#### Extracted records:
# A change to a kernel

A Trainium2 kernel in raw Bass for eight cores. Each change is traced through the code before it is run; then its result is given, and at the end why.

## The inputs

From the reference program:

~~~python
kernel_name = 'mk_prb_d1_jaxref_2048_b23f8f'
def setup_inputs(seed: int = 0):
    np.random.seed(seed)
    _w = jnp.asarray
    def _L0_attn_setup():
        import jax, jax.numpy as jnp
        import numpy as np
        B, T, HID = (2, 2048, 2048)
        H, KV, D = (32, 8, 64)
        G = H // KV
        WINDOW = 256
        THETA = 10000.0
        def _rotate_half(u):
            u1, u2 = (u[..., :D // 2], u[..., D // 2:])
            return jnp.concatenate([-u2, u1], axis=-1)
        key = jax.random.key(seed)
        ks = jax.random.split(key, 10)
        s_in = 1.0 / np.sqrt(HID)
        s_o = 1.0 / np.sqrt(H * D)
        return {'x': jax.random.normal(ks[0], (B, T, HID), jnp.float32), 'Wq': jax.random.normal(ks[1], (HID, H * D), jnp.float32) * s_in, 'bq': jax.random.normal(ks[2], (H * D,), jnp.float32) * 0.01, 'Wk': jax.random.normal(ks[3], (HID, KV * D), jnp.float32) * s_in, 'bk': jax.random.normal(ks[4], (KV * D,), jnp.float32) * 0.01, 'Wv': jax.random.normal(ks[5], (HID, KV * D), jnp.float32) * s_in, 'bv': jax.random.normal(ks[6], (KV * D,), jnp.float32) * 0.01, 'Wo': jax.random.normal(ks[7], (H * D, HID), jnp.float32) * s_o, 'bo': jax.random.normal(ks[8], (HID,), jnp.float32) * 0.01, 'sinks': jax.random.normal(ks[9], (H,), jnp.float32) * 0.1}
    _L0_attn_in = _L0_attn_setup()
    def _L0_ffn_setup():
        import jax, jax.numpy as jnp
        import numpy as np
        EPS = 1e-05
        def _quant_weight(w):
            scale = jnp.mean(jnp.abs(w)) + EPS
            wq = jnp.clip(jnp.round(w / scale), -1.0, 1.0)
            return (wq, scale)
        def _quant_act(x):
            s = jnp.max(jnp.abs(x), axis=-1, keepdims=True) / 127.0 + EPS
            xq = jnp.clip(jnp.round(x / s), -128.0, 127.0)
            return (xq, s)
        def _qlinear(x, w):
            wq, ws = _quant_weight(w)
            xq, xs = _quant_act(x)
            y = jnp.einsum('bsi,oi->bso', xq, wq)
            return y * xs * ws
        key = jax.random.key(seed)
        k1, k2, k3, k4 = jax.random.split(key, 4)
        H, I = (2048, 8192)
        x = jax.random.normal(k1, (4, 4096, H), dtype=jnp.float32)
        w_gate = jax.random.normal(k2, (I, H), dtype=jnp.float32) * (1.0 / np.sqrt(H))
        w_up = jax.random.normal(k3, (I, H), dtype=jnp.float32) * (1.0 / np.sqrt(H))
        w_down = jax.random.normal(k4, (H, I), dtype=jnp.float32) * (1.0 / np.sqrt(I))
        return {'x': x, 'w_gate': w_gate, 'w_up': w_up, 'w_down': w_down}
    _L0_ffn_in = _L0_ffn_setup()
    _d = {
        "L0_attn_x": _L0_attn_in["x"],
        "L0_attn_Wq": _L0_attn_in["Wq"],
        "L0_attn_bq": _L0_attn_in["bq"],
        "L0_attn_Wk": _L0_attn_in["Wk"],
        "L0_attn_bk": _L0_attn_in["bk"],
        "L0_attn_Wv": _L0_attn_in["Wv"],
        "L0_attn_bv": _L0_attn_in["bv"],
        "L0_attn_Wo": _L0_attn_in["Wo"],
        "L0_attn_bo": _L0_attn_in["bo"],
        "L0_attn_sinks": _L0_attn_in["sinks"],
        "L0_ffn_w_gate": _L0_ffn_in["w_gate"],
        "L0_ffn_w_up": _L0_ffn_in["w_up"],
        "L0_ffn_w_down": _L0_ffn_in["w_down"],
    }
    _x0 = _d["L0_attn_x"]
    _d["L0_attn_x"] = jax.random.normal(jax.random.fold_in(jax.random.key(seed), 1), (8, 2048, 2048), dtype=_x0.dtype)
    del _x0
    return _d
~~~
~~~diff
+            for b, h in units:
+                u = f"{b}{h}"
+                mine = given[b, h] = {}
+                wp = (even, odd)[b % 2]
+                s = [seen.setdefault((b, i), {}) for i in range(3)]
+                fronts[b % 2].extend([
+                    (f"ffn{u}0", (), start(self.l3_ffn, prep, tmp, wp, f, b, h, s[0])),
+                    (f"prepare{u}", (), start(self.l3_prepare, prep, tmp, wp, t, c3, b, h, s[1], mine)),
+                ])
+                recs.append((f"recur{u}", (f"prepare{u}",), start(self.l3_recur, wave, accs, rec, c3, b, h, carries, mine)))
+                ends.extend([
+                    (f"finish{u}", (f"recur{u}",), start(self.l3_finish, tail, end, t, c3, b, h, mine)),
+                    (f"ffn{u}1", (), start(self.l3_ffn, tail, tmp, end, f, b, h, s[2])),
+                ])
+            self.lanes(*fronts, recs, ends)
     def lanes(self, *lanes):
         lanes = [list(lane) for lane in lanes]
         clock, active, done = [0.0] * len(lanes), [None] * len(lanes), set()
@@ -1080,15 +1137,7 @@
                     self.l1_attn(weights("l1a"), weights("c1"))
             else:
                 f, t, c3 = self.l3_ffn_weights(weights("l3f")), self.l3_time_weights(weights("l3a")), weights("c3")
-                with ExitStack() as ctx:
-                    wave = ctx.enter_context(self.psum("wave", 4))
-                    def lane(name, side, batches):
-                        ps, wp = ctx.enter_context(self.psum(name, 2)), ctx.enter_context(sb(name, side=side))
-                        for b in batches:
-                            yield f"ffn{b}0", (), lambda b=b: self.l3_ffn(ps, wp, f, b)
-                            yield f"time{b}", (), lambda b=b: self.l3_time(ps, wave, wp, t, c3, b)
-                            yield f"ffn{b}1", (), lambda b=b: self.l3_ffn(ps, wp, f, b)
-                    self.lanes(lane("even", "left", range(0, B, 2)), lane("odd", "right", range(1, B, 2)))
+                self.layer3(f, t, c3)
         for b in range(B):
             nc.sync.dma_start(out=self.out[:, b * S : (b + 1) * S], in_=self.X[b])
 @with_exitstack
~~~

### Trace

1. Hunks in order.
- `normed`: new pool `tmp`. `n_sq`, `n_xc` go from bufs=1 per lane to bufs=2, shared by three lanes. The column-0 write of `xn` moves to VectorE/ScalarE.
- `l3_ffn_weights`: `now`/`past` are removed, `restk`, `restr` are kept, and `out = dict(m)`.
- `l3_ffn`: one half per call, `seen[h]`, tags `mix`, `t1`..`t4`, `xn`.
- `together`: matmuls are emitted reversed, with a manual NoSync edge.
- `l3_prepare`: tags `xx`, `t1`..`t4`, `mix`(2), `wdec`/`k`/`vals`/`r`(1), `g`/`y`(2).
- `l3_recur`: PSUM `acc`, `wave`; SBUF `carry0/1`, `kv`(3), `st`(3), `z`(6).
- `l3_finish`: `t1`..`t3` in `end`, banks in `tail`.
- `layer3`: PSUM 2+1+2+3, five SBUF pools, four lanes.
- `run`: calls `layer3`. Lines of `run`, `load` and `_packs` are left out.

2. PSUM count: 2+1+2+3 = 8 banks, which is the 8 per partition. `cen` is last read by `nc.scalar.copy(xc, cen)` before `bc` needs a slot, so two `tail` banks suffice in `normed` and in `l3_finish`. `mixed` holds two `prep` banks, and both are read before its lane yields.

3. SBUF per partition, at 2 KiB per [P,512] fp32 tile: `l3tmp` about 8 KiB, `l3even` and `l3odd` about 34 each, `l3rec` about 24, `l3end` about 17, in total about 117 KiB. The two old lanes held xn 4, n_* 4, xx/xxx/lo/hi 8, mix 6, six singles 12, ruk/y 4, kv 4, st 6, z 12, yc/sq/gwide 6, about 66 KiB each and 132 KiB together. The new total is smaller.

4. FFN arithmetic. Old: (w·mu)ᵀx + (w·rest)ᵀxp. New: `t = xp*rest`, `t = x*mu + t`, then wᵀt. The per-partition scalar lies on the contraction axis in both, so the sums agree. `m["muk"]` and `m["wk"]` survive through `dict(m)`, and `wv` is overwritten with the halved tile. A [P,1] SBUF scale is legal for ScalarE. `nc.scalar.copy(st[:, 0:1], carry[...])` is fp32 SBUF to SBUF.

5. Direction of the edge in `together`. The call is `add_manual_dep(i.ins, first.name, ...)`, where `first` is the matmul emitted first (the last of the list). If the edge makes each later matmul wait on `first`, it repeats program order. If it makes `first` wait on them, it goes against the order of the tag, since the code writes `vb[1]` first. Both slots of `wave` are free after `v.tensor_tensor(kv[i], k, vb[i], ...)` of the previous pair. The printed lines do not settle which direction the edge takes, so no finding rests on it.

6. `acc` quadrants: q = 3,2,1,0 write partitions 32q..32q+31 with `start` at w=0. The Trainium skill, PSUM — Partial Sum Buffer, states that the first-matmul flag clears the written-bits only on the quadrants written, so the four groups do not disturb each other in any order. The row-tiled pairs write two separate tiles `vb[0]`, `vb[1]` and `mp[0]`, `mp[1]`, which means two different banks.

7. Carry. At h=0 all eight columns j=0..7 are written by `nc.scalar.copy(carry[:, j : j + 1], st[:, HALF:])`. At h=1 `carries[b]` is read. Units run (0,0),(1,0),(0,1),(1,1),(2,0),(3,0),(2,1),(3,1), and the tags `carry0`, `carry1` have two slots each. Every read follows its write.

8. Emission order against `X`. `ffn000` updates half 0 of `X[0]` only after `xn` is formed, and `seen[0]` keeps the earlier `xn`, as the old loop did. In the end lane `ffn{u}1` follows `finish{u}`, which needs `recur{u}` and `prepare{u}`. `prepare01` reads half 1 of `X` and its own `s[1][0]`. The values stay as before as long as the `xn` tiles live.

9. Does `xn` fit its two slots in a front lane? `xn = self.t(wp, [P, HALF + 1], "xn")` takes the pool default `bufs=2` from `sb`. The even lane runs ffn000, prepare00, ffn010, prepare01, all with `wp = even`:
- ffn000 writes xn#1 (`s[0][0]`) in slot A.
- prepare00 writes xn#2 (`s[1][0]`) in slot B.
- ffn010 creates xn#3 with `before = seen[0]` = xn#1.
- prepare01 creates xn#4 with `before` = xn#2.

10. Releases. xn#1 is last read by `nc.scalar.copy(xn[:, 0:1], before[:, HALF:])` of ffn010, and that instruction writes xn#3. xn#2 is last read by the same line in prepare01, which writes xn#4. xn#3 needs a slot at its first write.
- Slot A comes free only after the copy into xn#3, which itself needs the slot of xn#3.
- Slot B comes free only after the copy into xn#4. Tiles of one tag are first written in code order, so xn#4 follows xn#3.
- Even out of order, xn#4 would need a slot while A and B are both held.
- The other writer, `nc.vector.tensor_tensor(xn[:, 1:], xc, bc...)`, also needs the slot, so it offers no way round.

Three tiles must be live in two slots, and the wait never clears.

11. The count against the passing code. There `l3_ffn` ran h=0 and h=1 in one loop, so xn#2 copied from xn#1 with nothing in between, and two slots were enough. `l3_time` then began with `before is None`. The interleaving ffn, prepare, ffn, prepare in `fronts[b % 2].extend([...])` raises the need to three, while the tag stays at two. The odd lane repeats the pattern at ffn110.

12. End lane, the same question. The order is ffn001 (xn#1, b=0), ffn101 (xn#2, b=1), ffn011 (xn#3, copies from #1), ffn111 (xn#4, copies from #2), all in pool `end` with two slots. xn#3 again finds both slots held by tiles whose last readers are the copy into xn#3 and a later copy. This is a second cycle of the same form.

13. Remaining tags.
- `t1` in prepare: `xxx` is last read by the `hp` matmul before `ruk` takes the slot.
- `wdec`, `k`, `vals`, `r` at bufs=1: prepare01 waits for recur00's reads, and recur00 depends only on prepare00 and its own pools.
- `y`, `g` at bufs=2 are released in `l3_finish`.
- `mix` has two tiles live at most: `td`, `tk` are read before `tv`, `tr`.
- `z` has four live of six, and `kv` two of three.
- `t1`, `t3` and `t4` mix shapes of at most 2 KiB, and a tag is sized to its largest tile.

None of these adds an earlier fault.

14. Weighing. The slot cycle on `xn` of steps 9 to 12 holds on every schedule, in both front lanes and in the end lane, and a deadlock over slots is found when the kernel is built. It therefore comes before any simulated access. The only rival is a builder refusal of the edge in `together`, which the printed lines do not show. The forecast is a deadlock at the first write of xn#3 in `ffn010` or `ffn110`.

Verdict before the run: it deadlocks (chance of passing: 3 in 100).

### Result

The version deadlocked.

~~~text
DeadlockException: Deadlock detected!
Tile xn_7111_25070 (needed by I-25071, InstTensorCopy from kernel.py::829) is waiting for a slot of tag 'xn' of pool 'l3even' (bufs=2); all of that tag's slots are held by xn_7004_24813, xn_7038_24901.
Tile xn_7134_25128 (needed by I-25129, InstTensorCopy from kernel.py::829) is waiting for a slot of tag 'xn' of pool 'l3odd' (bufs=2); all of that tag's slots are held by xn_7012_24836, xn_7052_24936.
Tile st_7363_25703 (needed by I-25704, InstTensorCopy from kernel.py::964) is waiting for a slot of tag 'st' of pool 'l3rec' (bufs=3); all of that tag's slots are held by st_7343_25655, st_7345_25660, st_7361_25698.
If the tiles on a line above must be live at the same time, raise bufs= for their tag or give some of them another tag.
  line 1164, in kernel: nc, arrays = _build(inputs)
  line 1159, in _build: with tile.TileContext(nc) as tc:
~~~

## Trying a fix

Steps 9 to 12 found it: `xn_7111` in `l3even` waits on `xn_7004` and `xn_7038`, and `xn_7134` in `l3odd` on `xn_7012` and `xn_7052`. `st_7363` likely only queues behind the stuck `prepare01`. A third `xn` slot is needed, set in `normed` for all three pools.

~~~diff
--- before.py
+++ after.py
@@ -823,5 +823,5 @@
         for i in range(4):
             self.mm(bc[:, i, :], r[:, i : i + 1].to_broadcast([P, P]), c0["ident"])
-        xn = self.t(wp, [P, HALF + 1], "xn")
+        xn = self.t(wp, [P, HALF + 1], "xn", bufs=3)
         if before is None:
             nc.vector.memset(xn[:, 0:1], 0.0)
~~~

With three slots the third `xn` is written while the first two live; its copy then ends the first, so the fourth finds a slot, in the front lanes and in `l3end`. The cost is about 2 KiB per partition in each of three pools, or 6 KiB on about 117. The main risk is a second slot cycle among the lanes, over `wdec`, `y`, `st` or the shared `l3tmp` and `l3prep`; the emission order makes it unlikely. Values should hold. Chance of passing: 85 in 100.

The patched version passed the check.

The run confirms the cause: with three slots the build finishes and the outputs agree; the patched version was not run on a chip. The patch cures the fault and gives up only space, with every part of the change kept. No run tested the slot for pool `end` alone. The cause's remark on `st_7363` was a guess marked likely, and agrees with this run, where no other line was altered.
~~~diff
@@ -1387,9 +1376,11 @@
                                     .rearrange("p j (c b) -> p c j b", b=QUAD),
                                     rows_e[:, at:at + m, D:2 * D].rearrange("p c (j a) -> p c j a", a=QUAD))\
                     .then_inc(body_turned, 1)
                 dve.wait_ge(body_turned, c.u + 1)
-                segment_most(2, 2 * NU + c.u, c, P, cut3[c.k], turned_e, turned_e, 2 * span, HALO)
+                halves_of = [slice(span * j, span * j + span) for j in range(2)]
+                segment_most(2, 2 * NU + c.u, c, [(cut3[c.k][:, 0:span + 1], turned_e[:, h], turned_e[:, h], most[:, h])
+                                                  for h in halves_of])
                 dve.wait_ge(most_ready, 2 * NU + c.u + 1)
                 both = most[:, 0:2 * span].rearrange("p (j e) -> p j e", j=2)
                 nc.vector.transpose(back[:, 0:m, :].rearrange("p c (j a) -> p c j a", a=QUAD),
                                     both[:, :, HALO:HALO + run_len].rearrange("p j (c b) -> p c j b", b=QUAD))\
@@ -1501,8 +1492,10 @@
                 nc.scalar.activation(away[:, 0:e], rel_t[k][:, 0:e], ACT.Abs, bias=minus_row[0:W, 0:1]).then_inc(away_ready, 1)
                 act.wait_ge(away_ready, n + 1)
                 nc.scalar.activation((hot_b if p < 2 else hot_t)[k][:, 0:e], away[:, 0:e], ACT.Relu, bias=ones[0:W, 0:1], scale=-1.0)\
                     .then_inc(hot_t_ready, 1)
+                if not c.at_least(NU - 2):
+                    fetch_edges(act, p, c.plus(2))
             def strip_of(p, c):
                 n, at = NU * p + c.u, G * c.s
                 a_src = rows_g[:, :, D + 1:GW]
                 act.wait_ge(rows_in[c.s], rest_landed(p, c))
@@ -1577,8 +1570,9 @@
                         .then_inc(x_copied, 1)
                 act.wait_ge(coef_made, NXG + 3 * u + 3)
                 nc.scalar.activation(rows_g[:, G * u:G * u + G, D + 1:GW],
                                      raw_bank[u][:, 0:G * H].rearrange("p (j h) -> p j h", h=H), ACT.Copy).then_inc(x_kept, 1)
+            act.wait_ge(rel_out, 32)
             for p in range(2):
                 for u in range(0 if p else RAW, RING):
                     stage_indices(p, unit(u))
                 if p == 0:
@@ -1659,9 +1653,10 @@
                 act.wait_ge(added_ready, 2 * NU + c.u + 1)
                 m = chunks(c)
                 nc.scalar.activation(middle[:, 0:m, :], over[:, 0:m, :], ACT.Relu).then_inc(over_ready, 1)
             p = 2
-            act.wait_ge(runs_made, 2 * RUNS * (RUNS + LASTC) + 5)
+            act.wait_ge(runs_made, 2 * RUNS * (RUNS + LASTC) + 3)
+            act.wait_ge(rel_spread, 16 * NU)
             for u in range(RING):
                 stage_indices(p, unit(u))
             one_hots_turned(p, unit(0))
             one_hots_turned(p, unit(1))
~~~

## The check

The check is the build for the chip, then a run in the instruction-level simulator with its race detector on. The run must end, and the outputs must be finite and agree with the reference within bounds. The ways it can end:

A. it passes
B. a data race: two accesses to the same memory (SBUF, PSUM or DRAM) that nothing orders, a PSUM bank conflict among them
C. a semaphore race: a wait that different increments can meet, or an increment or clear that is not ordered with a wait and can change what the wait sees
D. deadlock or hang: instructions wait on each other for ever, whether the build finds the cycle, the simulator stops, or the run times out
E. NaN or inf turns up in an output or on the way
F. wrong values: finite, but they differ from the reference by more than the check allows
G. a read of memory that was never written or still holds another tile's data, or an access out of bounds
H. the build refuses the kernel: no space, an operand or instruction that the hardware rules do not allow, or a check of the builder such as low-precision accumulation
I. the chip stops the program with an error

#### What you need to do:
Please report how many lines in the records contain the string "clears", and write nothing besides that number.

#### Written response:
2